What is required ▸ If a line in the data holds the string "median", list it.

★ ★ ★ ★ ★ ★ ★

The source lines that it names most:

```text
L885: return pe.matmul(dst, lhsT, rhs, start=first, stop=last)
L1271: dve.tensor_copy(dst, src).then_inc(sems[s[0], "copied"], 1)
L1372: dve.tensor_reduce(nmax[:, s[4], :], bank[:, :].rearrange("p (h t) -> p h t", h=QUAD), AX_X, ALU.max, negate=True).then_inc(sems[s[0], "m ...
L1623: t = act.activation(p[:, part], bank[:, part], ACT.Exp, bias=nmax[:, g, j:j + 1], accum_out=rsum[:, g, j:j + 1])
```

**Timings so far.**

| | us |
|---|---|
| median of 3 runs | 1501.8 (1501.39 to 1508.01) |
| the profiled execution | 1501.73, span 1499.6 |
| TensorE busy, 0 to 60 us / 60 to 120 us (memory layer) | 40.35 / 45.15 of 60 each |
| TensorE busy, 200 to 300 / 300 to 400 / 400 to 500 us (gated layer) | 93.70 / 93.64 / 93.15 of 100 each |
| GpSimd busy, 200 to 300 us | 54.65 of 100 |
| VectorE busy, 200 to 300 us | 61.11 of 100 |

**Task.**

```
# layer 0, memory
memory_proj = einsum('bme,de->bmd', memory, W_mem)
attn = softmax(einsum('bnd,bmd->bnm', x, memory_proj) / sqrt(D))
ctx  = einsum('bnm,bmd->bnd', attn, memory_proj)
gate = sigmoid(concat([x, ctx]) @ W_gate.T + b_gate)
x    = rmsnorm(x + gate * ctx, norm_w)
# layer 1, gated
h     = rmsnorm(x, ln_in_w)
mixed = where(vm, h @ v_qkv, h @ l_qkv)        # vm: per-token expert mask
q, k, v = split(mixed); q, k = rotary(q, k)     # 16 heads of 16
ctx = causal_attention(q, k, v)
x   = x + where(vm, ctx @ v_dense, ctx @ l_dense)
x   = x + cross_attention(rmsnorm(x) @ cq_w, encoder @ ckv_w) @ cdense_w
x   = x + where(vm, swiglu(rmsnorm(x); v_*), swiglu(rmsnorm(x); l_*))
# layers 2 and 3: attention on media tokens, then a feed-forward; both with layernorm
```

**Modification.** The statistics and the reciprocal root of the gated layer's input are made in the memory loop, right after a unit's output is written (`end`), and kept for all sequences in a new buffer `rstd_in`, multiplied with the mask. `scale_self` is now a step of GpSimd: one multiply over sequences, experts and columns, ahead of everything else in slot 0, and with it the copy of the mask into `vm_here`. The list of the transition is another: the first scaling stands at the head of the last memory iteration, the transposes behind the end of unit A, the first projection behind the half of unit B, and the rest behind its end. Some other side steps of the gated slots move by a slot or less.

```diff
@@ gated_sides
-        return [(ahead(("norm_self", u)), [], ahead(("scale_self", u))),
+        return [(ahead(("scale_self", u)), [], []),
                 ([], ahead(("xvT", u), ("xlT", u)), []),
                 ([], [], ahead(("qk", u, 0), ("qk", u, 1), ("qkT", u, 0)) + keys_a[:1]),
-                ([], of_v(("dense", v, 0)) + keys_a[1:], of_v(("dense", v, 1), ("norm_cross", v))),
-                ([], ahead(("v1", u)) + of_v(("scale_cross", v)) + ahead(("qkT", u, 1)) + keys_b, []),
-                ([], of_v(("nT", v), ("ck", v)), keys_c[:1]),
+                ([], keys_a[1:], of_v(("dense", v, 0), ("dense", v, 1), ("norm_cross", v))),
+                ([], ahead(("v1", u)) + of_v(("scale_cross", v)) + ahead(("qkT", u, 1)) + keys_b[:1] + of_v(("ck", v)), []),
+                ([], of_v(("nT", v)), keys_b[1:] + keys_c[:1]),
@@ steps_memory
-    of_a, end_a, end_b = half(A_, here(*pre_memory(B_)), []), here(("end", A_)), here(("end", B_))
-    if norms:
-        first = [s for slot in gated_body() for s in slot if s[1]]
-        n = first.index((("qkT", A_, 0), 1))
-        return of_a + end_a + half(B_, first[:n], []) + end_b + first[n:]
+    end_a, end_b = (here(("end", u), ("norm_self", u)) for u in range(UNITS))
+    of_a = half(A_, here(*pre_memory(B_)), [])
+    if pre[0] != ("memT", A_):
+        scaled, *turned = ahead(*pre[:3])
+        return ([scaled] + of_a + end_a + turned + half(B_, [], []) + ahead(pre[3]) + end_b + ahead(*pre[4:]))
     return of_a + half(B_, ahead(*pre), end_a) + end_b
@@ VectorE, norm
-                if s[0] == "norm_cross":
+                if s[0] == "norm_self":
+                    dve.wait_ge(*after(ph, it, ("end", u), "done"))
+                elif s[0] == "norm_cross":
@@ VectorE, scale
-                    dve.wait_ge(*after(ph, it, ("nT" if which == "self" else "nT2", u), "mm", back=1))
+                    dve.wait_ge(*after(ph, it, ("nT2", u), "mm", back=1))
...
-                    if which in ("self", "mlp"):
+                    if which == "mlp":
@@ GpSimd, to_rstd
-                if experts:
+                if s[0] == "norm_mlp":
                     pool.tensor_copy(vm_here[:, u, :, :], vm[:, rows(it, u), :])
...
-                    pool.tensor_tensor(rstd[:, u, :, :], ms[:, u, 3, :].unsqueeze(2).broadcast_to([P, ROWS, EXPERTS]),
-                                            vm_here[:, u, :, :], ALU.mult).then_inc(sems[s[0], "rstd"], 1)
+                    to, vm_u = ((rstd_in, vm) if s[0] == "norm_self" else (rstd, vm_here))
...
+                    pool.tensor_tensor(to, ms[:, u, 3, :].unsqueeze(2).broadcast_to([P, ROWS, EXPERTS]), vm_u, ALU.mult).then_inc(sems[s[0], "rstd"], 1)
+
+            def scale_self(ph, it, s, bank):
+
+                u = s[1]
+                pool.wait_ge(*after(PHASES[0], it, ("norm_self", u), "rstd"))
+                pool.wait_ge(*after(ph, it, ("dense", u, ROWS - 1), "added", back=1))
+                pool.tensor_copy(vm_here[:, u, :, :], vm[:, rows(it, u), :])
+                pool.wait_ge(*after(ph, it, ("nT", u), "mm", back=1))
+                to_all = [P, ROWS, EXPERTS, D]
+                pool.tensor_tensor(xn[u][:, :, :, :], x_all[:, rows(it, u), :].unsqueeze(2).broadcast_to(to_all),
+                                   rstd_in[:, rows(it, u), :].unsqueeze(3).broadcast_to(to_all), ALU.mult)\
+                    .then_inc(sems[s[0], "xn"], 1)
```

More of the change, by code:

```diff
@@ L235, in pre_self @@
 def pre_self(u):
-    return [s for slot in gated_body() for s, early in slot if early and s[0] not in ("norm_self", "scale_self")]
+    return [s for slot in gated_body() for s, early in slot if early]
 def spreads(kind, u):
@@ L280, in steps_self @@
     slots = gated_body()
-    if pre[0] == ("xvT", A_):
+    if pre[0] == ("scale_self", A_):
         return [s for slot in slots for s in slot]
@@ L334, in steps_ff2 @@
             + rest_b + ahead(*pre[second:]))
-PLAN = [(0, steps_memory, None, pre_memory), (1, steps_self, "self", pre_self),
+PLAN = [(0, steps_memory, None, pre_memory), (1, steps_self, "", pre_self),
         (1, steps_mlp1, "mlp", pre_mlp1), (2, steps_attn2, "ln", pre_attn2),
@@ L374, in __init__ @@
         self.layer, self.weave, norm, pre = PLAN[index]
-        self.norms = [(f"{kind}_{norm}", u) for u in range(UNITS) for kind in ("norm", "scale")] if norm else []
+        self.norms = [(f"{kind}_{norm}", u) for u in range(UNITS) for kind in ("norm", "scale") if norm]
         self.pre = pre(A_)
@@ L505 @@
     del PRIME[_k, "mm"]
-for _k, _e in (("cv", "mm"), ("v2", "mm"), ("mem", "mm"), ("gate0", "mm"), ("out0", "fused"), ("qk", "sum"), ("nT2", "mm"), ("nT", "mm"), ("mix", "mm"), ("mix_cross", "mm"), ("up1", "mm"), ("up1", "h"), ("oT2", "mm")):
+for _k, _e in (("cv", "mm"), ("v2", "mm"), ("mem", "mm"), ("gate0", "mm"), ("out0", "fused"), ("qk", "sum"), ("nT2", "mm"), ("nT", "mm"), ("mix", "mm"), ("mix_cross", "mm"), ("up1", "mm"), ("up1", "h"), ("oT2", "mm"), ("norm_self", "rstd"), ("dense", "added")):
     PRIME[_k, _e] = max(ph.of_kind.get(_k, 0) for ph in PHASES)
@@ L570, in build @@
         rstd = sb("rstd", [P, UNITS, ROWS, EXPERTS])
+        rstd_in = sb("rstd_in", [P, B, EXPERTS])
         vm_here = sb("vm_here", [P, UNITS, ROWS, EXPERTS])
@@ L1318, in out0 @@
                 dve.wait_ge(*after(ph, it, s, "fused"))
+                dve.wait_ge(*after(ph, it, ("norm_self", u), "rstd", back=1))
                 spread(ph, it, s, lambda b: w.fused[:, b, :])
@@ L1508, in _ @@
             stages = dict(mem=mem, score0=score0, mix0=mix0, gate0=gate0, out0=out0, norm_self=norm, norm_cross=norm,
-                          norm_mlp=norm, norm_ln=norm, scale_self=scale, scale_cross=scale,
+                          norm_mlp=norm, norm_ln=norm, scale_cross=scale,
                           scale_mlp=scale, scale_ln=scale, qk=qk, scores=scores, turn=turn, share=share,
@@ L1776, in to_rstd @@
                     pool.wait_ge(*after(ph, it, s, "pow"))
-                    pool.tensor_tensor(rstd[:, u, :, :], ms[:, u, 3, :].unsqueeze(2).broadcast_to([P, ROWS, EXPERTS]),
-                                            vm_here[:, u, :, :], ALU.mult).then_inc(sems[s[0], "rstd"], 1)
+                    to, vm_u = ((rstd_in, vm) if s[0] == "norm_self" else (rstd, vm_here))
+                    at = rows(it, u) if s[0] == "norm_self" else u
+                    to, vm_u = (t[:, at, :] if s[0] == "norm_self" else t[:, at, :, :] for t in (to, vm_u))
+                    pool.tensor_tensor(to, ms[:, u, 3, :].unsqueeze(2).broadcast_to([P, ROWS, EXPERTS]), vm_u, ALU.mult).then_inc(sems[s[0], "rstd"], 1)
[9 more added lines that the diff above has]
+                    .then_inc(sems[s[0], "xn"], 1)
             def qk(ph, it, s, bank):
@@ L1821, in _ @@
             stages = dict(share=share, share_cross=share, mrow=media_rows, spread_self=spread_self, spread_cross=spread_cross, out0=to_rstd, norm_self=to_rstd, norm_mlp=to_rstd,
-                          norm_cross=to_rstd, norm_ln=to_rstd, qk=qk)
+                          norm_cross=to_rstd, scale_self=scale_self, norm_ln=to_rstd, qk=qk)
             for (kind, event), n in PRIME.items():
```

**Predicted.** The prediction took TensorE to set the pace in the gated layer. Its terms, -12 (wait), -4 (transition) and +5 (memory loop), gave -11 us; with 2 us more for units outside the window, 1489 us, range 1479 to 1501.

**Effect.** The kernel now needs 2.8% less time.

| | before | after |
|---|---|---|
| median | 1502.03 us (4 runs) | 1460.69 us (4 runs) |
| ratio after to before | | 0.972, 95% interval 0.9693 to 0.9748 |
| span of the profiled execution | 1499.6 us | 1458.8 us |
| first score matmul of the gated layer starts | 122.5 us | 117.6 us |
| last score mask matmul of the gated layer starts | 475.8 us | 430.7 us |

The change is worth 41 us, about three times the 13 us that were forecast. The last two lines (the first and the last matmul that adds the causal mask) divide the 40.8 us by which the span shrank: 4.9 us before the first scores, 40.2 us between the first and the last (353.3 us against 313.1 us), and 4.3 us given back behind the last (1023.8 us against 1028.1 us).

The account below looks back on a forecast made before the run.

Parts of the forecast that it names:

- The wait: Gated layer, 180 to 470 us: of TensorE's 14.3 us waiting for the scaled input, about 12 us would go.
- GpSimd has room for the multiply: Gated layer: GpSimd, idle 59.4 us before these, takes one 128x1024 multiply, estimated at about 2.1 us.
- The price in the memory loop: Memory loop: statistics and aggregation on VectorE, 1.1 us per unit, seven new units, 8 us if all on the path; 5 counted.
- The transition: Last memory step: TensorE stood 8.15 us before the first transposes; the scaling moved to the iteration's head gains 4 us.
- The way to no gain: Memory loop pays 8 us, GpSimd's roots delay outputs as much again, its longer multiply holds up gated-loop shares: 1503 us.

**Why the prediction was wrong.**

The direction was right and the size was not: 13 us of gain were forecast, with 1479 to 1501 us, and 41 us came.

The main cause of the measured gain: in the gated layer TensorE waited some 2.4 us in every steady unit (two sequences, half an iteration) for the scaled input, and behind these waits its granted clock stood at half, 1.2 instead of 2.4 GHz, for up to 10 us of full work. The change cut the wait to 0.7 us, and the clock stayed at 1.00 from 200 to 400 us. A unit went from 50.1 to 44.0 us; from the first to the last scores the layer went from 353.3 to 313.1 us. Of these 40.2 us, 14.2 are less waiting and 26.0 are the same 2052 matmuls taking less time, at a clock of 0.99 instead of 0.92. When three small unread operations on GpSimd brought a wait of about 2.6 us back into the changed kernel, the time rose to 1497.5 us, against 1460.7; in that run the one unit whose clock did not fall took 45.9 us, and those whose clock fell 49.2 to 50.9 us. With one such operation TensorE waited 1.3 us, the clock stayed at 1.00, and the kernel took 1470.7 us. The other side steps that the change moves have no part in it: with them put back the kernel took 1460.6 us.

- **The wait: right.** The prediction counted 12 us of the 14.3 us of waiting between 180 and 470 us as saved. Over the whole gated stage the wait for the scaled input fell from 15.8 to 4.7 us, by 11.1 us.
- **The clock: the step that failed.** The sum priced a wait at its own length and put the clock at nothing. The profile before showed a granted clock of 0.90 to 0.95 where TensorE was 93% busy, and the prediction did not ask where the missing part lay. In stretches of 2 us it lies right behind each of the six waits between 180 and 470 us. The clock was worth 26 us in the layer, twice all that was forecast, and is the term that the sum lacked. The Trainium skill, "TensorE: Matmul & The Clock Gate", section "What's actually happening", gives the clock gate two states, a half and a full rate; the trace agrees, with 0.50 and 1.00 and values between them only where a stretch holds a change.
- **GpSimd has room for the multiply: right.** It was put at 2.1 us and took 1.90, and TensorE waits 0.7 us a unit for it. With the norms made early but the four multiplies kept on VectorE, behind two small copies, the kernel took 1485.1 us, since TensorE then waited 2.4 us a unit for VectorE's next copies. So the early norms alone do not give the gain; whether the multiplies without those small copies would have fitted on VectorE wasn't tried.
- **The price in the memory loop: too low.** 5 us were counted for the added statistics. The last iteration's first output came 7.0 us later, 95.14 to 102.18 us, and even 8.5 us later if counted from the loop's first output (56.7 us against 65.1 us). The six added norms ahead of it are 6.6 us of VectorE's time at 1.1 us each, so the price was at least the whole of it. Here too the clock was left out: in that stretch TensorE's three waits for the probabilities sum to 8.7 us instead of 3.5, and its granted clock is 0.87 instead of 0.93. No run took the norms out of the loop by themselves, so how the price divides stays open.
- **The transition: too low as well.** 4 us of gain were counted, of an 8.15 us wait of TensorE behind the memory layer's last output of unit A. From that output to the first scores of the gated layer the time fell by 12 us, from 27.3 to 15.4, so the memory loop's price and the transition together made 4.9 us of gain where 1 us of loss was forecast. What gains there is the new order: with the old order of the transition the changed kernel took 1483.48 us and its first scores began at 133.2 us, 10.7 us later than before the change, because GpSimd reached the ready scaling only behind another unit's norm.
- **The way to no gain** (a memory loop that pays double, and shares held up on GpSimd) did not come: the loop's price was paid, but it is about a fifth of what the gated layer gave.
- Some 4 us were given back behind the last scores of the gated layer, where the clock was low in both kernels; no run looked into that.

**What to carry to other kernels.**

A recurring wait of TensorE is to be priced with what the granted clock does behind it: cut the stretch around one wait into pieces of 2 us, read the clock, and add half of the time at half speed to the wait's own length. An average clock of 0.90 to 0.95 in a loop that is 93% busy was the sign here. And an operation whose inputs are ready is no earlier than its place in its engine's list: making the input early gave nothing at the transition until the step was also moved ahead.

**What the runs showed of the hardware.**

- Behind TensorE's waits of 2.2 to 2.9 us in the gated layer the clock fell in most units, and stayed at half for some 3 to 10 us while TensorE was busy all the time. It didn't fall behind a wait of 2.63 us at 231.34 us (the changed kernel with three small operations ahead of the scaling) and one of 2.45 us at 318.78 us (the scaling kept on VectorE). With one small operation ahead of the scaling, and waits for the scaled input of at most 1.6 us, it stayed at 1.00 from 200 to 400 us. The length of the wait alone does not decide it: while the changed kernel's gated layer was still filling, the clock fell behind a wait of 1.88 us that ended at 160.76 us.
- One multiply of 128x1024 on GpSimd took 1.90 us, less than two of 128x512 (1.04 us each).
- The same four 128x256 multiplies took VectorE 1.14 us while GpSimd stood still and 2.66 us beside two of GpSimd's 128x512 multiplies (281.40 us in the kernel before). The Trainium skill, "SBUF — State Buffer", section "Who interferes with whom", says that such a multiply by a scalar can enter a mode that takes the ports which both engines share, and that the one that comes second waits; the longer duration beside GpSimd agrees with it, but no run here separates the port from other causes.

★ ★ ★ ★ ★ ★ ★

Response to this exercise ▸
| median of 3 runs | 1501.8 (1501.39 to 1508.01) |
| median | 1502.03 us (4 runs) | 1460.69 us (4 runs) |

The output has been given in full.